FileBolt's encryption and protocol implementation MUST support versioning to facilitate algorithm upgrades, fix implementation defects, and introduce stronger isolation. Recommended to use explicit fields (e.g., cryptoVersion) bound in manifest/metadata.

  • Explicit Version: Every transfer/manifest MUST declare its cryptoVersion to determine algorithms, parameters, and encoding rules.
  • No Implicit Inference: Client MUST decide parsing and decryption logic based on explicit manifest fields, not guessing or fallback heuristics.
  • Fail Closed: MUST fail closed upon encountering unknown versions or inconsistent parameters, never downgrading to insecure modes.

11.7 Compatibility, Migration & Deprecation

11.7.1 Backward Compatibility

  • SHOULD: Support reading old transfer versions during transition periods to minimize impact on user historical links.
  • MUST: Publicly state security boundaries, limitations, and deprecation plans for old versions.

11.7.2 Migration (Maintaining Zero-Knowledge)
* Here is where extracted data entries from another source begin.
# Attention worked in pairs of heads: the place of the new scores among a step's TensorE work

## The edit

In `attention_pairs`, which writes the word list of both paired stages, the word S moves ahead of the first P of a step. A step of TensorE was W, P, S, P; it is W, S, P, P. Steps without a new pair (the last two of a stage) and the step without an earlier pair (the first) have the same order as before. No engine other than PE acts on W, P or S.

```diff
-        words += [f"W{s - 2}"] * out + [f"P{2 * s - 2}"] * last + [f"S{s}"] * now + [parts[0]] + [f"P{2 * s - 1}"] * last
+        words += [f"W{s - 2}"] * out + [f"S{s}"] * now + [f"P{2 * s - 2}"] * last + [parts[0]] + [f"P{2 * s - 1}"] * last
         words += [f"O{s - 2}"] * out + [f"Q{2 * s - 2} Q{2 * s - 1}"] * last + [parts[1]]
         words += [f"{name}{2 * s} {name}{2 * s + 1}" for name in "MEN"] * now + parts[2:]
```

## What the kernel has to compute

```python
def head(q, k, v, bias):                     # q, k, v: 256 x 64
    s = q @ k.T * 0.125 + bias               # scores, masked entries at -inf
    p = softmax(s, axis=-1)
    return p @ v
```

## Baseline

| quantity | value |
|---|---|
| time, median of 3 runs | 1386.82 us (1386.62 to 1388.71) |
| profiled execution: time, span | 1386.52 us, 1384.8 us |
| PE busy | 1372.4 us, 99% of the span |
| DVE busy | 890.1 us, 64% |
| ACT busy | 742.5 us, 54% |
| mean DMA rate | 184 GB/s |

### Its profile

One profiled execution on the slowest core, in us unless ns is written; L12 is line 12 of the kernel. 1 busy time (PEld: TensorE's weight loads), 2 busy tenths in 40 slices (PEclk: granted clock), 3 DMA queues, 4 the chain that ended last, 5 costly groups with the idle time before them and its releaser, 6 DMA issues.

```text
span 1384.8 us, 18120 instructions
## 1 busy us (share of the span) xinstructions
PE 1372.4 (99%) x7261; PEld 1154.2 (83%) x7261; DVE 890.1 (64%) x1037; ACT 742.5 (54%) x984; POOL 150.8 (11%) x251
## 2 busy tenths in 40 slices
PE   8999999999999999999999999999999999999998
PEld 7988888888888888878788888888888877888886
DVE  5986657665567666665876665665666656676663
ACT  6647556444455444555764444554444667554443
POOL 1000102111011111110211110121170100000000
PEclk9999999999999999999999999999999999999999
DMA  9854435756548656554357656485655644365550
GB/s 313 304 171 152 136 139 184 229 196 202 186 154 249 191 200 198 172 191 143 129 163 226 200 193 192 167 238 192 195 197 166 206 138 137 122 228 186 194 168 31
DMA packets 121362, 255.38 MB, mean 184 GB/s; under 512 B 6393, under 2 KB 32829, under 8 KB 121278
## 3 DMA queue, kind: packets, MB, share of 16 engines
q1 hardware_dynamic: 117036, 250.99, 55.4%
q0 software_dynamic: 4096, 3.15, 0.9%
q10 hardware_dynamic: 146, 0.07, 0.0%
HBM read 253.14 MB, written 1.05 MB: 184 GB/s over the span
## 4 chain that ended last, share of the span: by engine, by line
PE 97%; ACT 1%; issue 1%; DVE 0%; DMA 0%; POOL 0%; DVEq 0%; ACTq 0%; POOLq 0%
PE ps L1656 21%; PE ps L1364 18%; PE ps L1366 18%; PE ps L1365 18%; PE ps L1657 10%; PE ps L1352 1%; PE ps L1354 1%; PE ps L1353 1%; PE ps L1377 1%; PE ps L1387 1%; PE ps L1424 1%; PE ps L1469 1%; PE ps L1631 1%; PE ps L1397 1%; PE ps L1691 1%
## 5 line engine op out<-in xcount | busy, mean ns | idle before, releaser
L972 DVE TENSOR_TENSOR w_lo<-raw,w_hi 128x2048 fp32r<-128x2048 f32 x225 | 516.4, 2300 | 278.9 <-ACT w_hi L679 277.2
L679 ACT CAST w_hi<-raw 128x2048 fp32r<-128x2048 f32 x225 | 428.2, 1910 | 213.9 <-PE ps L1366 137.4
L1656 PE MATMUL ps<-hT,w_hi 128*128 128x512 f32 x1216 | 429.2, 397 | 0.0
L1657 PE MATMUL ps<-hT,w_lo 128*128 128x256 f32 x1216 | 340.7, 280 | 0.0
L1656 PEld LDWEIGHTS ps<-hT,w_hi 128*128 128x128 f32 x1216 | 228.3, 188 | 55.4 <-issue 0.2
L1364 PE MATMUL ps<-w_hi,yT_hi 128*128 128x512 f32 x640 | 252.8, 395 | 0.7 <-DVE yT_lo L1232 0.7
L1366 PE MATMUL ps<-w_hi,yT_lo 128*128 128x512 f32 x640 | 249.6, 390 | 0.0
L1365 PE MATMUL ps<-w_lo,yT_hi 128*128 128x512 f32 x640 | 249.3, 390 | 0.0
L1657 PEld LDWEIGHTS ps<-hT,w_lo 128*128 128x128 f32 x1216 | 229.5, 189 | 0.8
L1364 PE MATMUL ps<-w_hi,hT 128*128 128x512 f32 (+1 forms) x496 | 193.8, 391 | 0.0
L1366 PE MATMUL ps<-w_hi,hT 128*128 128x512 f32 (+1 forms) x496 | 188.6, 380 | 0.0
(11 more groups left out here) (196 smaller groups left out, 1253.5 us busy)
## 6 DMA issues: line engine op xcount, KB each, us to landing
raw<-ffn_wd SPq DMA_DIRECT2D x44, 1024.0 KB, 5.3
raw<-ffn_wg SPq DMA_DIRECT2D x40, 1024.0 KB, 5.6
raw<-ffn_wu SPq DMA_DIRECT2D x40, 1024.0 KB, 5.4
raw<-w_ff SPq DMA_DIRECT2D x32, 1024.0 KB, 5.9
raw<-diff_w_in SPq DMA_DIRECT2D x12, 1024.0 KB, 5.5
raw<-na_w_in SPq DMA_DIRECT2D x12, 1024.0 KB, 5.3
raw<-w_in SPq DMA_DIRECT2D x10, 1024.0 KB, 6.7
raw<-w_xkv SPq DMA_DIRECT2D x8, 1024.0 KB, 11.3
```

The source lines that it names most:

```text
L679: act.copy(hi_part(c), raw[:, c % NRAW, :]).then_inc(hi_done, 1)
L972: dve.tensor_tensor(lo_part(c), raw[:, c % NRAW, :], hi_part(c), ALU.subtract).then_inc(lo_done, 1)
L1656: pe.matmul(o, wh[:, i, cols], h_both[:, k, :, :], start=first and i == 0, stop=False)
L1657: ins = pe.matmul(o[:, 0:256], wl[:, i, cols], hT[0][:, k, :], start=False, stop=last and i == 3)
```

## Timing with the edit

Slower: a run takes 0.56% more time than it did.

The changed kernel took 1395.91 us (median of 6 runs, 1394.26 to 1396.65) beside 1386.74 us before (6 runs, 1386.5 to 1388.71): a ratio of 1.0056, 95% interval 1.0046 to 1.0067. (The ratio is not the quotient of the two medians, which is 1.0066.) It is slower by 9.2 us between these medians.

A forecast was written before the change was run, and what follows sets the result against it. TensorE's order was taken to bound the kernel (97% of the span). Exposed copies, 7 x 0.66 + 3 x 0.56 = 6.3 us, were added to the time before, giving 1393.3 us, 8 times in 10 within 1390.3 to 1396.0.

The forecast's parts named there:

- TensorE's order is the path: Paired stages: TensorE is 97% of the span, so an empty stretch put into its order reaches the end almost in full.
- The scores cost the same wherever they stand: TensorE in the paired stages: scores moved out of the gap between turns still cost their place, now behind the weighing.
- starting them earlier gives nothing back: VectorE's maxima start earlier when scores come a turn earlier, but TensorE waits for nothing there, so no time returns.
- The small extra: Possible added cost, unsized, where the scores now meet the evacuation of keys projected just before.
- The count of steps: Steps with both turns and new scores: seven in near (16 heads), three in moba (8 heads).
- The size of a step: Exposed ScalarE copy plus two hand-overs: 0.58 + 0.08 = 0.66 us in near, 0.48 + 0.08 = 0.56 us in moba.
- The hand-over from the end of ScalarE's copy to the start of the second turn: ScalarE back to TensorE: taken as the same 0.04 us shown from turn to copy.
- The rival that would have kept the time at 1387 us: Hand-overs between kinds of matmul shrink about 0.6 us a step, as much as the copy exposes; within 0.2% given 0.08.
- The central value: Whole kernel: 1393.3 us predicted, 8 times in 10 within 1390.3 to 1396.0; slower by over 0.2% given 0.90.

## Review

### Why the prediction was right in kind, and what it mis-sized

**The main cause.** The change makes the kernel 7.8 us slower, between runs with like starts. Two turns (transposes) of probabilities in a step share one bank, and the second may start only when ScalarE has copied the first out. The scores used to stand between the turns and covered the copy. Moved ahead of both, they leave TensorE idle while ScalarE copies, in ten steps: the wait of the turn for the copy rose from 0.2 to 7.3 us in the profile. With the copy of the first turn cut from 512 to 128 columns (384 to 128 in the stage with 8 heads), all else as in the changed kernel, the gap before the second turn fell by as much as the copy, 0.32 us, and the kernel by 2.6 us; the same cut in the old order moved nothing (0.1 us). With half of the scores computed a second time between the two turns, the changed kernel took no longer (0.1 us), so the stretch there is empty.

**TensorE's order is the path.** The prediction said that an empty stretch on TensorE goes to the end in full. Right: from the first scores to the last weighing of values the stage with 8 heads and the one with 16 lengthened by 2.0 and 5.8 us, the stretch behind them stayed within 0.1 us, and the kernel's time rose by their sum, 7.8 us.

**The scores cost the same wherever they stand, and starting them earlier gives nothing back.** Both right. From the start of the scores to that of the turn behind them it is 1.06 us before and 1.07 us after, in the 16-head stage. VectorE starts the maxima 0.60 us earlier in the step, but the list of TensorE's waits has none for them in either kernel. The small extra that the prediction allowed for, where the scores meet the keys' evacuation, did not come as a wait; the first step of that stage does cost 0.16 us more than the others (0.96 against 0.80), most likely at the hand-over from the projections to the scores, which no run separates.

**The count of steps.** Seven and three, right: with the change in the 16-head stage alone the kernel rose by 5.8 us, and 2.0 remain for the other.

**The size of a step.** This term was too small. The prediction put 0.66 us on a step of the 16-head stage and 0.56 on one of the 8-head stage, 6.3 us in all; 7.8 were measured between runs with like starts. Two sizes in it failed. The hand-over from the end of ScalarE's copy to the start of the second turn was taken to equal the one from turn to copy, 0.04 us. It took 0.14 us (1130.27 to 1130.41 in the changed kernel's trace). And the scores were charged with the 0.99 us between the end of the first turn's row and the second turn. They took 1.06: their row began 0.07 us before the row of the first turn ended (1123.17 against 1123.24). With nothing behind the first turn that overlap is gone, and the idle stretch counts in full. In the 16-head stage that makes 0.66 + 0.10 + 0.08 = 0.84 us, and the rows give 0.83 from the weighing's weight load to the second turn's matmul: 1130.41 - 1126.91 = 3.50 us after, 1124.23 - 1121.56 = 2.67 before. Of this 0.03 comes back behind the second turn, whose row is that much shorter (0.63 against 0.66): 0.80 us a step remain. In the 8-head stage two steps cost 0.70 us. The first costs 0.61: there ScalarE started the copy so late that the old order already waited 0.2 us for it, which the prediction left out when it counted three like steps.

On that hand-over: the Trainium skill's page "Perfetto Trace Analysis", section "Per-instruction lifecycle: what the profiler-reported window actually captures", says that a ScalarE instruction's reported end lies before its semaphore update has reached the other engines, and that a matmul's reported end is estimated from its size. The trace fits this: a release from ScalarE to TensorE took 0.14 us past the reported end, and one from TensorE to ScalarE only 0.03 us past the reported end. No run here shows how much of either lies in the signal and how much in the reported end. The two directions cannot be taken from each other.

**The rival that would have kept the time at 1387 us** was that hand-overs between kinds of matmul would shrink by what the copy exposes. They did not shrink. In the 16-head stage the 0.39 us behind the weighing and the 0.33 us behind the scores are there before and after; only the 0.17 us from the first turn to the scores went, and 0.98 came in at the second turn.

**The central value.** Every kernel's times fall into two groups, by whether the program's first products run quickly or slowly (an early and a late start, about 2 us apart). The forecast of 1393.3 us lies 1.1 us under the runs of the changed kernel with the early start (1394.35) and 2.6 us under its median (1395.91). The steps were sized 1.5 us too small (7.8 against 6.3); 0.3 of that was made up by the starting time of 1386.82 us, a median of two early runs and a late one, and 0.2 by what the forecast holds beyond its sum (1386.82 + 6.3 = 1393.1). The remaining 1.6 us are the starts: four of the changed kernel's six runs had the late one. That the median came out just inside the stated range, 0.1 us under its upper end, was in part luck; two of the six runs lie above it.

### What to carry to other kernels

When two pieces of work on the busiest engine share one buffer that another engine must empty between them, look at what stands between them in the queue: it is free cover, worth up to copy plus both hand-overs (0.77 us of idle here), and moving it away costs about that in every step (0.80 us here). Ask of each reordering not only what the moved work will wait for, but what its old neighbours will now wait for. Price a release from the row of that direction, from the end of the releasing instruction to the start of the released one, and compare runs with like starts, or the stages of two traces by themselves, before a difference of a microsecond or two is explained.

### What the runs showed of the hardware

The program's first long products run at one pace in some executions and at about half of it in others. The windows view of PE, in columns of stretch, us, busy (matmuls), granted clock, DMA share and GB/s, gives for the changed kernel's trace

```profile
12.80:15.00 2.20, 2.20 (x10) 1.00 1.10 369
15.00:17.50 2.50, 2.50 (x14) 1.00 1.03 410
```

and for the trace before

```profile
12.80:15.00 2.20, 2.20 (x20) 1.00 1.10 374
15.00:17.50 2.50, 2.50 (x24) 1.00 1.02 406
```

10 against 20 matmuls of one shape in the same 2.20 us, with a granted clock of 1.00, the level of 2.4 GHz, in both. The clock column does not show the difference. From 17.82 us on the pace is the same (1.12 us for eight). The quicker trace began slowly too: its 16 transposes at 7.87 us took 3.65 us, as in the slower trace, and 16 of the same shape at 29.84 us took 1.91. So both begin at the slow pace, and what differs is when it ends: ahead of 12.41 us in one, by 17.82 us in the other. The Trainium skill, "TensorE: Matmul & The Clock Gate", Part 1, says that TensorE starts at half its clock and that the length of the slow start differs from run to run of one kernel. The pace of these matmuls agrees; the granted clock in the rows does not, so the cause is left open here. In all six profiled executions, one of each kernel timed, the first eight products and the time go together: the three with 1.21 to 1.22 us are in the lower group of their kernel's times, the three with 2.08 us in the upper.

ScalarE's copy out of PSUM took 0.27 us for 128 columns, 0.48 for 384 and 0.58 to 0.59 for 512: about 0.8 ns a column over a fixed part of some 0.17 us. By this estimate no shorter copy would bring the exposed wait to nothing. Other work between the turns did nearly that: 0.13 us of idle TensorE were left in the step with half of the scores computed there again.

  • SHOULD: Provide "Re-upload/Re-encrypt" user-side paths if migration from old to new version is needed.
  • MUST: Maintain Zero-Knowledge during migration: Re-encryption occurs on client, server cannot access CEK or plaintext.

11.7.3 Deprecation & EOL

  • MUST: Provide clear End-of-Life timeline for versions deemed no longer secure.
  • SHOULD: Prompt users to re-upload in UI/Docs and provide sufficient migration windows.
  • MUST: After EOL, clients encountering deprecated versions should clearly prompt and must not attempt decryption.

11.8 Related Claim IDs (Reserved)

This chapter covers "Vulnerability Disclosure Channels, Workflows, Versioning & Deprecation." Corresponding Claim IDs will be added to the Appendix: Master List of Claim IDs as the sole authoritative source.